TITLE:
Dynamic Conditional Feature Screening: A High-Dimensional Feature Selection Method Based on Mutual Information and Regression Error
AUTHORS:
Yi Zhao, Guangming Deng
KEYWORDS:
High-Dimensional Feature Screening, Conditional Mutual Information, Regression Error Difference, Dynamic Weighting, Dynamic Thresholding, Macroeconomic Forecasting, FRED-MD Dataset
JOURNAL NAME:
Open Journal of Statistics,
Vol.15 No.2,
April
22,
2025
ABSTRACT: Current high-dimensional feature screening methods still face significant challenges in handling mixed linear and nonlinear relationships, controlling redundant information, and improving model robustness. In this study, we propose a Dynamic Conditional Feature Screening (DCFS) method tailored for high-dimensional economic forecasting tasks. Our goal is to accurately identify key variables, enhance predictive performance, and provide both theoretical foundations and practical tools for macroeconomic modeling. The DCFS method constructs a comprehensive test statistic by integrating conditional mutual information with conditional regression error differences. By introducing a dynamic weighting mechanism, DCFS adaptively balances the linear and nonlinear contributions of features during the screening process. In addition, a dynamic thresholding mechanism is designed to effectively control the false discovery rate (FDR), thereby improving the stability and reliability of the screening results.
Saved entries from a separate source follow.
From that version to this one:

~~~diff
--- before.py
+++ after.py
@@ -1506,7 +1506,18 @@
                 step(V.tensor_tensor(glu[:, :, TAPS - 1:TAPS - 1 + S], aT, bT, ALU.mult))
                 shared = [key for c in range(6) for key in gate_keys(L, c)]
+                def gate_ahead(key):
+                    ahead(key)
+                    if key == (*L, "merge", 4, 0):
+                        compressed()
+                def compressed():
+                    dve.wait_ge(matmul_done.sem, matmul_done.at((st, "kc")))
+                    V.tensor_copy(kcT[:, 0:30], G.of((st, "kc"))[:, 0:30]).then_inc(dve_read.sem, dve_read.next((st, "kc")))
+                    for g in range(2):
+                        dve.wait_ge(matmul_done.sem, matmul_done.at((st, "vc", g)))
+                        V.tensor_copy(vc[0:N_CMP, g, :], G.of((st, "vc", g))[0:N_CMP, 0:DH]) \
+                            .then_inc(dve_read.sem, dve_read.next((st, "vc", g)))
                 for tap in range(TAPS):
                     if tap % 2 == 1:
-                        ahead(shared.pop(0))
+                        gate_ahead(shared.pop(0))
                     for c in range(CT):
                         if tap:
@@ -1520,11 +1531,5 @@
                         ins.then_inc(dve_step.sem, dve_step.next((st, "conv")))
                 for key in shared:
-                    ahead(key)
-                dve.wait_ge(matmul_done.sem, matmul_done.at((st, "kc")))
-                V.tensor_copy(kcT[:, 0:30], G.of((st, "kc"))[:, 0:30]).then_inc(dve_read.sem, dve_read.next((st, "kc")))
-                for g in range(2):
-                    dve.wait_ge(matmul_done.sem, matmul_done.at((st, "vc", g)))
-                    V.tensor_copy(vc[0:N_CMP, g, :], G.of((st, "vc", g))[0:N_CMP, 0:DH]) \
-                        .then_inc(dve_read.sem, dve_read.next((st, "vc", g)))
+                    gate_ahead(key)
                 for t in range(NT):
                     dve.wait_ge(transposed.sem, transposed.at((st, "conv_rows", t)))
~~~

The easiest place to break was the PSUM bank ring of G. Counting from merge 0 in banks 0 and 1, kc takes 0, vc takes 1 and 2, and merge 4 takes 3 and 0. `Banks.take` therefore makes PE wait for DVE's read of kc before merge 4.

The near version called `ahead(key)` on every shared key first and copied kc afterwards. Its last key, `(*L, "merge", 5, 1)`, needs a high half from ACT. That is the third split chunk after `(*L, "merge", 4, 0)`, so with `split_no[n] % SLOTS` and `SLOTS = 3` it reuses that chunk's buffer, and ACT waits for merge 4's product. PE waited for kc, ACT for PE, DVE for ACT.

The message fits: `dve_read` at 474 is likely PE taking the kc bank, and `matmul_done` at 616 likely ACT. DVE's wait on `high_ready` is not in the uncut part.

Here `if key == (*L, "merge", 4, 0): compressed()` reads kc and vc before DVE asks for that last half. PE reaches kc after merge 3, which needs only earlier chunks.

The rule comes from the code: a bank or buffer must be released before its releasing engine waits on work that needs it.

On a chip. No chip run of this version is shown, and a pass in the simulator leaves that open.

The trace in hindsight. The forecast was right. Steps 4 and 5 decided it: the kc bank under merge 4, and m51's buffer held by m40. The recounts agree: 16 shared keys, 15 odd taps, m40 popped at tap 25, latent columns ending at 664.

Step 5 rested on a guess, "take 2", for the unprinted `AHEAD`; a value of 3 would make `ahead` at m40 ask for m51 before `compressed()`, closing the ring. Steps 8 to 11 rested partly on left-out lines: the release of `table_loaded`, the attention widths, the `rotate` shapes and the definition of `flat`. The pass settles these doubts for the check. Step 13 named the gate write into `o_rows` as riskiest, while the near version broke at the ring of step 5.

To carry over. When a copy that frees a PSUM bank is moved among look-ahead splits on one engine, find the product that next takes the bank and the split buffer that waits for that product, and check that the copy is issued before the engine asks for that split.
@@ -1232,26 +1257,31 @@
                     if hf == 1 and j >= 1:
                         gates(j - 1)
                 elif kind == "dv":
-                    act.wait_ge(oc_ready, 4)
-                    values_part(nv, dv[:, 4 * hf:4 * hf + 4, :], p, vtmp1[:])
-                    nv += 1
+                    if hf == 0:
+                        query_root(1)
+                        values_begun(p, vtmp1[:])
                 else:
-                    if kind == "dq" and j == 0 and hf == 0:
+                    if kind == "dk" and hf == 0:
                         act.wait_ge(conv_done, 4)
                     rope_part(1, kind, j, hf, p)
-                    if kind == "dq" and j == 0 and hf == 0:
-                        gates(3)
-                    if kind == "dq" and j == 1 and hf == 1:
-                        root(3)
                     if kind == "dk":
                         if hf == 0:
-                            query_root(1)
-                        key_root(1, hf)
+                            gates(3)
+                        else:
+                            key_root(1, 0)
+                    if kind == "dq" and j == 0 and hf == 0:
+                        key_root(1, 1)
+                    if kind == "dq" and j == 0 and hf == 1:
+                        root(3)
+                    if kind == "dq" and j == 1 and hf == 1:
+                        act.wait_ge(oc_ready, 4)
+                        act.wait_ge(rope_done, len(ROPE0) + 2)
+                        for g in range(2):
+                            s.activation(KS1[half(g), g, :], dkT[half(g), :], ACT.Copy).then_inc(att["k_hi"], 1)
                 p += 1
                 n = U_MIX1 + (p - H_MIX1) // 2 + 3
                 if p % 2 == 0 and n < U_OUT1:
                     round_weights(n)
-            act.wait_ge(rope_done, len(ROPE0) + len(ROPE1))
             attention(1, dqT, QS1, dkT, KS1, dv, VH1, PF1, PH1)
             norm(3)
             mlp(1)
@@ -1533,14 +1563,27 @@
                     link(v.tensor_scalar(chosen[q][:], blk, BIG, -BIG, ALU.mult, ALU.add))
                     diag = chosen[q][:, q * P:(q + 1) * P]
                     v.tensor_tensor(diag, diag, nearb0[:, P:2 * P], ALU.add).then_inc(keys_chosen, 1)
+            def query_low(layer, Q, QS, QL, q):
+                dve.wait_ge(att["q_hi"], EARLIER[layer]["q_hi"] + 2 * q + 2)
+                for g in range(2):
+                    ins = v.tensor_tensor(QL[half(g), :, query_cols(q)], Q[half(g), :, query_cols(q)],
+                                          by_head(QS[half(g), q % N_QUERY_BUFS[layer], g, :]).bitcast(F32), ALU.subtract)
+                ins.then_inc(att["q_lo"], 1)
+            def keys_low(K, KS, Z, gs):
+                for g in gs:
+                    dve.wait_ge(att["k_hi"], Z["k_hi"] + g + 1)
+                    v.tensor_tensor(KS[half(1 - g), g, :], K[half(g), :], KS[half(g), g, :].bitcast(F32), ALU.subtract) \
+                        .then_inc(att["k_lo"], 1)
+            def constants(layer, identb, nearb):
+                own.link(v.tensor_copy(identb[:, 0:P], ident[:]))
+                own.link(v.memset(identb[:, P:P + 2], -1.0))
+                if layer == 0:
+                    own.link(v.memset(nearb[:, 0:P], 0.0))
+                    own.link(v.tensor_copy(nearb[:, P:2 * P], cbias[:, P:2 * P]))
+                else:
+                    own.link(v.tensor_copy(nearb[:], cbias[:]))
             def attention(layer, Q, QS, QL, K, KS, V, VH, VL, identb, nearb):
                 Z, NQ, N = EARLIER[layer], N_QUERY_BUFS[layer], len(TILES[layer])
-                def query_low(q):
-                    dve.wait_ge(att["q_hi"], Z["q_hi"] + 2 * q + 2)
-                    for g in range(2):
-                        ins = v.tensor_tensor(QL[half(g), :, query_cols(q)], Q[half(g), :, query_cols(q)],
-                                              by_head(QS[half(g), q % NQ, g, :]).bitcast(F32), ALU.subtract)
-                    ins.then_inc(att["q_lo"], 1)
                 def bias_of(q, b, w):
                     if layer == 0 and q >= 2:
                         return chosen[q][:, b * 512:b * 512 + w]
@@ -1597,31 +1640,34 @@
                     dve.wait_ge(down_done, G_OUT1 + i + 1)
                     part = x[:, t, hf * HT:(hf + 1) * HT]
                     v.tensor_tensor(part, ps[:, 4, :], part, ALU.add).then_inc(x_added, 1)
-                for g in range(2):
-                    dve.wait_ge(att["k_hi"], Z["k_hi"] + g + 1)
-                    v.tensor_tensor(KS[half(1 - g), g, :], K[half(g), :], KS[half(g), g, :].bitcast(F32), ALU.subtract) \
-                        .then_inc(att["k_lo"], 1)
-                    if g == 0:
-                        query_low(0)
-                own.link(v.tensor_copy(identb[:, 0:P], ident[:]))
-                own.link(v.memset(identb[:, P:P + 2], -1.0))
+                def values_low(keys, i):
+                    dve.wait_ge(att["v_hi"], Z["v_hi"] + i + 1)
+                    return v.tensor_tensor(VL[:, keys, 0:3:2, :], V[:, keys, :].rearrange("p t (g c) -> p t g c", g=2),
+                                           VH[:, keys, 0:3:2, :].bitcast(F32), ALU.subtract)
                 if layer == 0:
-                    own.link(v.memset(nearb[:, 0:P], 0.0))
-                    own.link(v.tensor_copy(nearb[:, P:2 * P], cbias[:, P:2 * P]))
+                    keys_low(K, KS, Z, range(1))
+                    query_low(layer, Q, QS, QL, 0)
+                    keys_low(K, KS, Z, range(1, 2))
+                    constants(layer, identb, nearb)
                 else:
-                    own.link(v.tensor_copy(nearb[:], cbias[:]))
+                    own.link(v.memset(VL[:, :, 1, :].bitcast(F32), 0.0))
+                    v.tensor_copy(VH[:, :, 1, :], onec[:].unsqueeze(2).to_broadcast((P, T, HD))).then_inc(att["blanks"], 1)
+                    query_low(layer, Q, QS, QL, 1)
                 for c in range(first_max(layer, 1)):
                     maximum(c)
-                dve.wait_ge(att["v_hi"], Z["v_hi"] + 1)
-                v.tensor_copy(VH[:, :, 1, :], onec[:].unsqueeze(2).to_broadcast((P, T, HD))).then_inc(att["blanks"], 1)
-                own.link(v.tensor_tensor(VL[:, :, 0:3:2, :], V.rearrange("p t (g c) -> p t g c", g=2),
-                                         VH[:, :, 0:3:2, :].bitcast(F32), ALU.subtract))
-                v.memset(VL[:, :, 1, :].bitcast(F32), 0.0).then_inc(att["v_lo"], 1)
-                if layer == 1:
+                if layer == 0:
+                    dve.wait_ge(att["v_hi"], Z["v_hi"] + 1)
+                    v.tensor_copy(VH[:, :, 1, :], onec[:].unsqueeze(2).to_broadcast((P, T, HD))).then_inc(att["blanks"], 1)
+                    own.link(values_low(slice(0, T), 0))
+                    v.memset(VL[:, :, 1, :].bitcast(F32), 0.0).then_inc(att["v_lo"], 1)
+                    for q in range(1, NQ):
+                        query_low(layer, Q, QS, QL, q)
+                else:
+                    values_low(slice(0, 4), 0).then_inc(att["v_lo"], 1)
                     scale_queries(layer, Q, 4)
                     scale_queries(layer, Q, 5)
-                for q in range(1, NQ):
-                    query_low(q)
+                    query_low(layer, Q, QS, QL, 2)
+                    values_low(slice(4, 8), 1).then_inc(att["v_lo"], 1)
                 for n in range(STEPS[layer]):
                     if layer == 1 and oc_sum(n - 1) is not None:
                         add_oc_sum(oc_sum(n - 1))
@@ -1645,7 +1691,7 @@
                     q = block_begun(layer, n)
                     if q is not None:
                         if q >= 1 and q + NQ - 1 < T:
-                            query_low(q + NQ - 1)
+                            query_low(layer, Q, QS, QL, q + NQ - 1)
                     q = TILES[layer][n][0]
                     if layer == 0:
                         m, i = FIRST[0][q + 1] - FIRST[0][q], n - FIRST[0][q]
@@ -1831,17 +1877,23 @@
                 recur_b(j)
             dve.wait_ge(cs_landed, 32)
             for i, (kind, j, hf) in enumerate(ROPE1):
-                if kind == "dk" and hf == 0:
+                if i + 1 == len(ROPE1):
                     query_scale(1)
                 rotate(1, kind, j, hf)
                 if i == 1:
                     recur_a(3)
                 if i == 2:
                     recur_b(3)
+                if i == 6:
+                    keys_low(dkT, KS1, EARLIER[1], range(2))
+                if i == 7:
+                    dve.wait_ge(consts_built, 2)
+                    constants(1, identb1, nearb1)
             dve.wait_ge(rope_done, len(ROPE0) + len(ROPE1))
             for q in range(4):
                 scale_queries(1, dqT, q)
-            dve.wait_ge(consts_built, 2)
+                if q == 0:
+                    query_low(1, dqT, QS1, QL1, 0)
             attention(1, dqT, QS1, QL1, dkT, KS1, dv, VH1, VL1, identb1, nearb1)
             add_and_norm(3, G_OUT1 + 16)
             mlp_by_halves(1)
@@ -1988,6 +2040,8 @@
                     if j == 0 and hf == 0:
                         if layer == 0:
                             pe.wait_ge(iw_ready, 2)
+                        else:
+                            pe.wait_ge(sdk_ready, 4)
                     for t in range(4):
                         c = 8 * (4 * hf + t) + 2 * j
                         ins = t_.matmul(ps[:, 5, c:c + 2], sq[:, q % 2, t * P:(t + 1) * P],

On the theoretical front, we rigorously prove that the proposed method satisfies the sure screening property and rank consistency, ensuring accurate identification of the truly important feature set in high-dimensional settings. Simulation results demonstrate that under purely linear, purely nonlinear, and mixed dependency structures, DCFS consistently outperforms classical screening methods such as SIS, CSIS, and IG-SIS in terms of true positive rate (TPR), false discovery rate (FDR), and rank correlation. These results highlight the superior accuracy, robustness, and stability of our method. Furthermore, an empirical analysis based on the U.S. FRED-MD macroeconomic dataset confirms the practical value of DCFS in real-world forecasting tasks. The experimental results show that DCFS achieves lower prediction errors (RMSE and MAE) and higher R2 values in forecasting GDP growth. The selected key variables—including the Industrial Production Index (IP), Federal Funds Rate, Consumer Price Index (CPI), and Money Supply (M2)—possess clear economic interpretability, offering reliable support for economic forecasting and policy formulation.